We speak as the proud Scotsman is stuck at San Francisco Airport waiting for a plane to Inchon, South Korea, where he is currently building his first course in Asia. Two years ago Kidd told writer John Strawn he would be attempting to target new markets, such as Asia, from his base in the U.S. In an interview with Golf Digest earlier this year, however, Kidd said he had no interest in working in that part of the world, especially China, saying "every man and his dog" was there and that he wasn't particularly interested in the sort of jobs developers were offering.

16th Hole at Bandon Dunes (Photo by Wood Sabold)

Business is business, however, and with so little design work available in the U.S., Kidd took the plunge and has, in fact, been pleasantly surprised by the level of sophistication and golf knowledge he has encountered.

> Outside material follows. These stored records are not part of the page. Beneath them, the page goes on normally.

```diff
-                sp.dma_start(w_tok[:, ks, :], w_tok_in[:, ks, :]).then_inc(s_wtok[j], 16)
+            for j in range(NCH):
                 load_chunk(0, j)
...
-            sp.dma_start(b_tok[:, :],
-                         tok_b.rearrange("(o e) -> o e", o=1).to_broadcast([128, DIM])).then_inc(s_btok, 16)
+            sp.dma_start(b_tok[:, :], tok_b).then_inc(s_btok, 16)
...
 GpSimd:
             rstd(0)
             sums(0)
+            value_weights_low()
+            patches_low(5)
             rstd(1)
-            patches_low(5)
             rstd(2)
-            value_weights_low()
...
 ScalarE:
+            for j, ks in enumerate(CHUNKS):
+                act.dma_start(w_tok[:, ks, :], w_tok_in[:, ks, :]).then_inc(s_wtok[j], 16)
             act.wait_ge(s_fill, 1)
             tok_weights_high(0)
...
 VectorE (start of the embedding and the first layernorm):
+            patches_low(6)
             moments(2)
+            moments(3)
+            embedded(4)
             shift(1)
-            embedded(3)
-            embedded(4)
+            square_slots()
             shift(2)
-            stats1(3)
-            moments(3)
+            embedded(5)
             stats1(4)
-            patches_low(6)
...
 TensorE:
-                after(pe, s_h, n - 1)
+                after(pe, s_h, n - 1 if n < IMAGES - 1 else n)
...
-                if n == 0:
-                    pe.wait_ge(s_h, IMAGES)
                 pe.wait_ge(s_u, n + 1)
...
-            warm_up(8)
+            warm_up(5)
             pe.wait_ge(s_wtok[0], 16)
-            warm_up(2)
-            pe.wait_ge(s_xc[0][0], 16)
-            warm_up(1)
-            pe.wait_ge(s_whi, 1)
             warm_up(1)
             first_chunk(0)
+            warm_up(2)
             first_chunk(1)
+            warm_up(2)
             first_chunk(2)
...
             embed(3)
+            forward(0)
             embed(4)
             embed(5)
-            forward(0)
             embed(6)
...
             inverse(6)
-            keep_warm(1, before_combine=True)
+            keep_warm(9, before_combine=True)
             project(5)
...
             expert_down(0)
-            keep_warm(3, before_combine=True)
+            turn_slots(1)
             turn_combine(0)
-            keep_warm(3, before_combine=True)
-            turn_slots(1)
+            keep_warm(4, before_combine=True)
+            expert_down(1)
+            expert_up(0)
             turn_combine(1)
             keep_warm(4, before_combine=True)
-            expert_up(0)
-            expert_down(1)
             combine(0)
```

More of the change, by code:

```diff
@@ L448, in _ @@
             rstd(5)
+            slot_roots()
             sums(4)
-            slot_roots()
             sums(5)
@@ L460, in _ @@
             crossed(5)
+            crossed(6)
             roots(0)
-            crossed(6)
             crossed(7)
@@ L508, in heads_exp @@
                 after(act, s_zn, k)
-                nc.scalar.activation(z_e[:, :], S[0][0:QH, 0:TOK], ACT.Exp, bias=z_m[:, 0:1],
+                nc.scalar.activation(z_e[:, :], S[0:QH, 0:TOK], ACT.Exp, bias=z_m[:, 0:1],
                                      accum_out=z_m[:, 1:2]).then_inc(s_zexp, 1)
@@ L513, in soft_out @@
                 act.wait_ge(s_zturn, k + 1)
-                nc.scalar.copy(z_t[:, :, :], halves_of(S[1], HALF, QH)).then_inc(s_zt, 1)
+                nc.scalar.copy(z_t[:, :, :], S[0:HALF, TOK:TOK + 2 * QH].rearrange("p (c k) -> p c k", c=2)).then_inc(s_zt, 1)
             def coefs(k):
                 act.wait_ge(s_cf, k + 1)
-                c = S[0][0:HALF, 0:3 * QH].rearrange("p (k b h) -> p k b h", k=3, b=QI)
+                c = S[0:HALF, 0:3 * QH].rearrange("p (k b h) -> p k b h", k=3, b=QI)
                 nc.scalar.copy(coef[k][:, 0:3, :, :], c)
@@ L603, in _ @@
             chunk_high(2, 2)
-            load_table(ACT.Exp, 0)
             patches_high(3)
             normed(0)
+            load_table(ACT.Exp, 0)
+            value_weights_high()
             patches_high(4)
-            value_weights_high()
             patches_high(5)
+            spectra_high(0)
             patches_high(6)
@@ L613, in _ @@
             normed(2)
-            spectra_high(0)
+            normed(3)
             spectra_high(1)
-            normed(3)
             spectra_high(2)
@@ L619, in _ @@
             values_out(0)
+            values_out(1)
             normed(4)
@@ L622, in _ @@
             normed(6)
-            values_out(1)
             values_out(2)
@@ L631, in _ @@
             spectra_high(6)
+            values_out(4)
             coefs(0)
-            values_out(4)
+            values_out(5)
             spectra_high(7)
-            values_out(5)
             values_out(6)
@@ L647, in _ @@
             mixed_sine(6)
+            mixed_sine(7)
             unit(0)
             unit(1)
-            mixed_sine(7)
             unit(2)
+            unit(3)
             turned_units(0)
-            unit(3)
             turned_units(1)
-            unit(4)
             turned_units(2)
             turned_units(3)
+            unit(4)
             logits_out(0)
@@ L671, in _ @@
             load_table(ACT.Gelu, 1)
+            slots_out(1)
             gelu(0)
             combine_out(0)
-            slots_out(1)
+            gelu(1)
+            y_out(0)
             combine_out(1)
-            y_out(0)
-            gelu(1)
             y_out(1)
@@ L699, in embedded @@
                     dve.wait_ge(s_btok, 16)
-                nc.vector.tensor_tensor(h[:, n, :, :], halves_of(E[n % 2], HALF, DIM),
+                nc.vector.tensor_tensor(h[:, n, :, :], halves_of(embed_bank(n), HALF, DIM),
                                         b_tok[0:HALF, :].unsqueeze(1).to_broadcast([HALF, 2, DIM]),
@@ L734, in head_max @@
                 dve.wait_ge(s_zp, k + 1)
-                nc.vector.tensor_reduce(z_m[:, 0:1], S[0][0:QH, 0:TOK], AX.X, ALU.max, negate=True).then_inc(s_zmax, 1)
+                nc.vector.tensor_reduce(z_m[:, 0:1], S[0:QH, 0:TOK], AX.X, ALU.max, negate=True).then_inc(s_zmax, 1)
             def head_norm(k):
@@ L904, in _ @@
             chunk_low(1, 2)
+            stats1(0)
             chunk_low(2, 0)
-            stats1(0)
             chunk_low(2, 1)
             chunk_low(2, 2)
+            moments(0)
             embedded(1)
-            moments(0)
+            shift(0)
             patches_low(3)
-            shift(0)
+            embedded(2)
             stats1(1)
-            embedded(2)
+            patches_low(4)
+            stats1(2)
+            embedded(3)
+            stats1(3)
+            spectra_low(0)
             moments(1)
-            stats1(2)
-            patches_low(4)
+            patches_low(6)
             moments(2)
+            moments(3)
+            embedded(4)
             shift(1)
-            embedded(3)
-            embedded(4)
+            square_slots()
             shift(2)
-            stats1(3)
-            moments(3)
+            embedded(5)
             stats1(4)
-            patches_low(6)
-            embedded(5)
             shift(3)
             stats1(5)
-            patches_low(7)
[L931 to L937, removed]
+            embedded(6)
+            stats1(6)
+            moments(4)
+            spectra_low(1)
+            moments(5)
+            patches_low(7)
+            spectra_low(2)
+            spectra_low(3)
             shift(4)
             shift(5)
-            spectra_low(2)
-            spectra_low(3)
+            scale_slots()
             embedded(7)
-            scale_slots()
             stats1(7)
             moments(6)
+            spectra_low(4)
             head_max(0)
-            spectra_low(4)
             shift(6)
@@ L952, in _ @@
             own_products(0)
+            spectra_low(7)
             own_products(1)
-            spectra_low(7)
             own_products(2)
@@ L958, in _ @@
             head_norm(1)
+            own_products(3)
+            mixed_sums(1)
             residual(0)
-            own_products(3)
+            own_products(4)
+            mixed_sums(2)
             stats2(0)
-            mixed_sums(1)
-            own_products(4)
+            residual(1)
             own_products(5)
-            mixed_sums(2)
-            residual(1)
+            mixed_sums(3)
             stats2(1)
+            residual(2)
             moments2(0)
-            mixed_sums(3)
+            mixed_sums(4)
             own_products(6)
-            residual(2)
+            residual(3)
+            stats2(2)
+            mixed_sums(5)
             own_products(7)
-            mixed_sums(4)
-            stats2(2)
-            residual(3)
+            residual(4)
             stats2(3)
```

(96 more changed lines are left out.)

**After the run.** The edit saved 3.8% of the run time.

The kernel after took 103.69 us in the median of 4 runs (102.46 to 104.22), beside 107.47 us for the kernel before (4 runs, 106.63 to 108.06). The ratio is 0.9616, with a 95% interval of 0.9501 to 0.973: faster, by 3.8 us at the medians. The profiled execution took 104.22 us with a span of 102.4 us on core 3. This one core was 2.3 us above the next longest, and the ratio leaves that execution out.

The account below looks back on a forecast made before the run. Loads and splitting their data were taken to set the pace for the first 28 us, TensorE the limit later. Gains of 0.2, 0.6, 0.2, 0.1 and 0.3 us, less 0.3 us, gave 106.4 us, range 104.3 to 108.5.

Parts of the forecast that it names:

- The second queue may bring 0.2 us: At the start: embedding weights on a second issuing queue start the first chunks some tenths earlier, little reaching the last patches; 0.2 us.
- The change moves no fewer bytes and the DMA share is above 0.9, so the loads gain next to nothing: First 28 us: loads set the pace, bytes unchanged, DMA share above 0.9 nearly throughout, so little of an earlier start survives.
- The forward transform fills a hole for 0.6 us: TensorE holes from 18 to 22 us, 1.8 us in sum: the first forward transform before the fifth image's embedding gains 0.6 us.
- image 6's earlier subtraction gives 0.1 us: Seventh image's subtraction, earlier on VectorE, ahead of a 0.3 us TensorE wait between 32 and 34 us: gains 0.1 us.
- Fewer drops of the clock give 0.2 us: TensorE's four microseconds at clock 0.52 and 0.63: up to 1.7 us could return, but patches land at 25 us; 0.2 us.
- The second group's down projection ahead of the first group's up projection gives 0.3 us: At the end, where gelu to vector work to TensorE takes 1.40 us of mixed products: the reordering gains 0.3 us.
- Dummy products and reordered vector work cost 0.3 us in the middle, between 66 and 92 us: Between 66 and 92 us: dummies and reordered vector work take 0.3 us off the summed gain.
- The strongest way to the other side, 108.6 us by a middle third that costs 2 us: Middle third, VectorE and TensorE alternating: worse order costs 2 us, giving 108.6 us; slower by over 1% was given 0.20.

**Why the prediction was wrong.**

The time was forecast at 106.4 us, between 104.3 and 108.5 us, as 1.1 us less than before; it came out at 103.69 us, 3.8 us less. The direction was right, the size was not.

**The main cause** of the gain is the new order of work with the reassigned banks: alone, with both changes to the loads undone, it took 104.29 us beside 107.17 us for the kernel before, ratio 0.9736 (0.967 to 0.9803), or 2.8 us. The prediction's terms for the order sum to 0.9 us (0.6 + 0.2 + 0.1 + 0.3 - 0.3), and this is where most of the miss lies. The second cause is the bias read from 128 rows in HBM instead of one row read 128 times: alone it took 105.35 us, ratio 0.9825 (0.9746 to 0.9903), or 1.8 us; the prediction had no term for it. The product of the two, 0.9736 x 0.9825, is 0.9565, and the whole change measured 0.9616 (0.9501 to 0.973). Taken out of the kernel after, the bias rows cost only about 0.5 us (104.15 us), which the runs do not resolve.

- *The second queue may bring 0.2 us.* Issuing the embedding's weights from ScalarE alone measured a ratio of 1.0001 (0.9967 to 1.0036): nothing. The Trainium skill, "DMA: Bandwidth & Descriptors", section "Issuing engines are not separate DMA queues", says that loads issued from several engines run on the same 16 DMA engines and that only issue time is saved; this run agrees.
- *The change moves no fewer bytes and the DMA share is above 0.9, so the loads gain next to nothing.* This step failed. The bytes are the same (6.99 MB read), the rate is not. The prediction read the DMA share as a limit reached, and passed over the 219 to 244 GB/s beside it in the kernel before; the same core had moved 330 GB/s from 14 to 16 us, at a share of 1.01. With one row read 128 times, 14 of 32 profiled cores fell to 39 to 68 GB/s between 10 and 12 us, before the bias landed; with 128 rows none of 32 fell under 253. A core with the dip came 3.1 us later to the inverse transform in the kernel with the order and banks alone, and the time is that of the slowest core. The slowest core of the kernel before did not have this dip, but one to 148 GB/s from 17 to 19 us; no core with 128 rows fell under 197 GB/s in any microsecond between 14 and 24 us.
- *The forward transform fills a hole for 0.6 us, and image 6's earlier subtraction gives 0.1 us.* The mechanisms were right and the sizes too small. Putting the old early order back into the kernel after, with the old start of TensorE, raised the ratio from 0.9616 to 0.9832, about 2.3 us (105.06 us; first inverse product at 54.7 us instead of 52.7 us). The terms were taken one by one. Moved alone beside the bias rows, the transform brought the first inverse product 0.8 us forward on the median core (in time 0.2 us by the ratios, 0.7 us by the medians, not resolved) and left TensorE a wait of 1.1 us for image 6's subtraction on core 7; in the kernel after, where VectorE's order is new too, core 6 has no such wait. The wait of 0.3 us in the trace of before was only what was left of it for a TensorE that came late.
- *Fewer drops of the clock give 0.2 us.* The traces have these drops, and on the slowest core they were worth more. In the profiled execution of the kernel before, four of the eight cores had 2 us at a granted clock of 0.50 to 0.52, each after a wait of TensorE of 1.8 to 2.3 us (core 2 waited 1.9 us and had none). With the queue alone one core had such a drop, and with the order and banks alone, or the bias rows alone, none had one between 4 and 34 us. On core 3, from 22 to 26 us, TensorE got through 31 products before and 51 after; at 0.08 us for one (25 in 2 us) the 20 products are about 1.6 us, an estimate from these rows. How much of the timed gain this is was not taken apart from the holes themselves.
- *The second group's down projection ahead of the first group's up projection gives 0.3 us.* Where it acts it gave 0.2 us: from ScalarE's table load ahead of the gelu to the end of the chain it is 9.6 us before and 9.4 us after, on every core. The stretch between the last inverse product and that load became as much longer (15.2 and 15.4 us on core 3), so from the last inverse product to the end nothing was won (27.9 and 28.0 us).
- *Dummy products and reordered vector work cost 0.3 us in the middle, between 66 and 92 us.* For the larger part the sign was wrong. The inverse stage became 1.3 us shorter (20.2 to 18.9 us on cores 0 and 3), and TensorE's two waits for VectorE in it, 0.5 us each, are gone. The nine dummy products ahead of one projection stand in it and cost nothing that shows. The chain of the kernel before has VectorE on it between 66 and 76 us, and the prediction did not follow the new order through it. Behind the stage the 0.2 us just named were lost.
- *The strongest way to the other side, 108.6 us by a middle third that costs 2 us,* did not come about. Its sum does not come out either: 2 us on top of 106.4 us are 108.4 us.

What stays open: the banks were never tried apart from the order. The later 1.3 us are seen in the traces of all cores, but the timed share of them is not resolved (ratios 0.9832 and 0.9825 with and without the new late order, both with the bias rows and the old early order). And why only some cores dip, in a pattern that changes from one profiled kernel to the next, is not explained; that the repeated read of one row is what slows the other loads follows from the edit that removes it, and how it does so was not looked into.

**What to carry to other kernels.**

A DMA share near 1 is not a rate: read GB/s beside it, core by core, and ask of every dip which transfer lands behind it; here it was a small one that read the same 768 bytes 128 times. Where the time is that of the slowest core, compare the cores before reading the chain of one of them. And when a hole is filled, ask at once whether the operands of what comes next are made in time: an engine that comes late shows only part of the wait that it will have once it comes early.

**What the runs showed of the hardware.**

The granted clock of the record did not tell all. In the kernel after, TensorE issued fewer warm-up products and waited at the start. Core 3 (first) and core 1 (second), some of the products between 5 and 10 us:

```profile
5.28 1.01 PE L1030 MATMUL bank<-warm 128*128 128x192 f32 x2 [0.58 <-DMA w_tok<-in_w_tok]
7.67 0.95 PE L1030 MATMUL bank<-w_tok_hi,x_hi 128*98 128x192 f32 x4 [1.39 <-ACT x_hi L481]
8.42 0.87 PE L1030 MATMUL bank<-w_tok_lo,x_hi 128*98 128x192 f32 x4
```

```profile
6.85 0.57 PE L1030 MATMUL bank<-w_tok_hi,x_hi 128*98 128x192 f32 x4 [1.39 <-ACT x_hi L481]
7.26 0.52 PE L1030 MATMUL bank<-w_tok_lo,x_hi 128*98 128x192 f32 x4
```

"I know there will be a few very grand projects like Mission Hills Hainan, where size is everything and where the courses are extremely expensive to construct and maintain, but I think they are beginning to understand about restricting water and chemical use over there," he says. "They recognize the typical country club excesses probably can't work in most situations, and that they can't all aspire to be like Augusta National."

Kidd is now optimistic about golf in Asia to the point of talking about the possibility of a second "Golden Age" with the likes of Tom Doak, Bill Coore and Ben Crenshaw, Gil Hanse, Kyle Phillips and himself building great courses on the other side of the Pacific with relatively small budgets . . . should they wish to.

"If another Golden Age was to happen, it certainly wouldn't be in the U.S.," he says. "The patient is all but dead in America. Everything is real estate-based and the sort of big-budget facilities we saw open throughout the '90s and first part of this century won't be coming back any time soon. What courses are built in the U.S. in future will be, at least should be, determined by demographics and demand, not the whims of affluent developers."

Huntsman Springs

At His Creative Best

In 2009, Kidd was fortunate enough to work for one of America's most affluent people, although it should be pointed Jon Huntsman isn't your typical developer and the creation of his course in Driggs, Idaho, wasn't motivated by a selfish need to top any rankings or supplement his income.

The man once listed as the 47th richest in the world thanks to the success of his packing and chemical companies, built his course in order to protect the environment and provide jobs in the corner of Idaho where he grew up, as well as make sizeable contributions to the Huntsman Cancer Institute at the University of Utah, which the Huntsman Family founded in 1995 with a pledge of $100 million (another $125 million came soon after).

Kidd was introduced to Huntsman by a photographer friend and first visited the 1,360-acre property in January of '09. "I knew the Huntsmans had met with a few other firms but hadn't really gotten a good vibe," he says. "To be honest, I wasn't surprised. (The temperature) was four degrees, the place was covered in a few feet of snow, and it looked really flat and featureless. I would have left right then and never had anything else to do with the place if it weren't for the Huntsman family. I actually felt kind of bad for them because it was such a dismal site."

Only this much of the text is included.